In 1974 he co-founded the Welsh Jazz Festival and was instrumental, four years later, in launching the Welsh Jazz Society. By now his reputation had gone before him and he was doing slots around TV chat shows and touring the UK and Europe. The Chris Hodgkins Band was supporting the likes of Buddy Tate and Humphrey Lyttelton.

He recalls: "A lot of young people were still listening to jazz. They found it exciting and different."

In spite of his first love, Chris always felt he had missed out on his education, so embarked on an HND Business Studies course at Ealing College.

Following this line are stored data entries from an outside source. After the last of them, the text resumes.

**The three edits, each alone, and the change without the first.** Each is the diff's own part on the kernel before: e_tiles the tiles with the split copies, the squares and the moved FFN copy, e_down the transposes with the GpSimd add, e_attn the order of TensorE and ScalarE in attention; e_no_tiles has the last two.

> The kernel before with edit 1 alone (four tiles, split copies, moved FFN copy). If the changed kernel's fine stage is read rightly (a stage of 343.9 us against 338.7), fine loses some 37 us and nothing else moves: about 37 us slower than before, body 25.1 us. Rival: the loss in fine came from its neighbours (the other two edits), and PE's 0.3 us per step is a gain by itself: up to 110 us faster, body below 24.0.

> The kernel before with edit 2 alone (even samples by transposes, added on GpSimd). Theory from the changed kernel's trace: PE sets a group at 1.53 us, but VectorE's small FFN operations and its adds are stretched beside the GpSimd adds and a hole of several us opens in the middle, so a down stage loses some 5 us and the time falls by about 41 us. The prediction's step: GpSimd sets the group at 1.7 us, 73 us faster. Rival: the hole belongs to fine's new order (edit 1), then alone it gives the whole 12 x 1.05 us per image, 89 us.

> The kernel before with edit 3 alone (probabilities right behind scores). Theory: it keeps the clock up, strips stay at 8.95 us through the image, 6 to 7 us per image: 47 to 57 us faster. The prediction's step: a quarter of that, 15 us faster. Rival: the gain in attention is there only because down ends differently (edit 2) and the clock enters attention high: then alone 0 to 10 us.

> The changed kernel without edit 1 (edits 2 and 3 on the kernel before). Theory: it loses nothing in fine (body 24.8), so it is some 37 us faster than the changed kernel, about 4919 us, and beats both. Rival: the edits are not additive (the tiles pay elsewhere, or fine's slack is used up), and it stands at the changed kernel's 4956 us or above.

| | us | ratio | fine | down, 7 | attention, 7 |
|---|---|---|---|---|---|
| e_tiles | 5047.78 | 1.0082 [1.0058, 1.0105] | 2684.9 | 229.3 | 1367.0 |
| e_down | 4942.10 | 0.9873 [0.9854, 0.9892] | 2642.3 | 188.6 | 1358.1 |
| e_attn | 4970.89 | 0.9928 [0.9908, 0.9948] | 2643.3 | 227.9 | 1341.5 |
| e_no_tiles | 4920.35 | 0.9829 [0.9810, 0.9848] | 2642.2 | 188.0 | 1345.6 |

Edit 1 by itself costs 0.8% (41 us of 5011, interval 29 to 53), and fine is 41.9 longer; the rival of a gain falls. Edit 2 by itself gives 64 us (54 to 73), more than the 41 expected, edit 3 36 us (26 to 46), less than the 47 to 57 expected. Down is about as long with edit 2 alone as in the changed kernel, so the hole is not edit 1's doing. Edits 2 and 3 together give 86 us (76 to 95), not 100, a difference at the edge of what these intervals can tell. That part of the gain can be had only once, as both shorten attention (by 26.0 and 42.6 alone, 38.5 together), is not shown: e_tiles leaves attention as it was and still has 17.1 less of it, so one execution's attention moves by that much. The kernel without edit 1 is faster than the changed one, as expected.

He says: "I only had one A-level and remember reading the Financial Times and not understanding a word. Your mind is a muscle; you have to make it work. It was like breaking the sound barrier and I got a distinction."

In 2002, he was presented with the prestigious Services to Jazz Award at the BBC Jazz Awards and in 2005 won the Best Website category in the first Parliamentary Jazz Awards.

Still doing the 'odd gig' as well as taking centre stage at Ealing Jazz Festival, Chris feels jazz, quite rightly, has moved with the times and gained wider appeal.

Chris, who still practises every night and has a pocket trumpet at the office, says: "We need to find ways to make it more family-friendly. There are clubs where children over 10 can go free.

"Young people may not know they are listening to jazz, they just like it because it appeals to them. They want something new and fresh and will give it a whirl.

"The whole image of smoky jazz clubs has gone. It's all about the relationship between the audience and the band."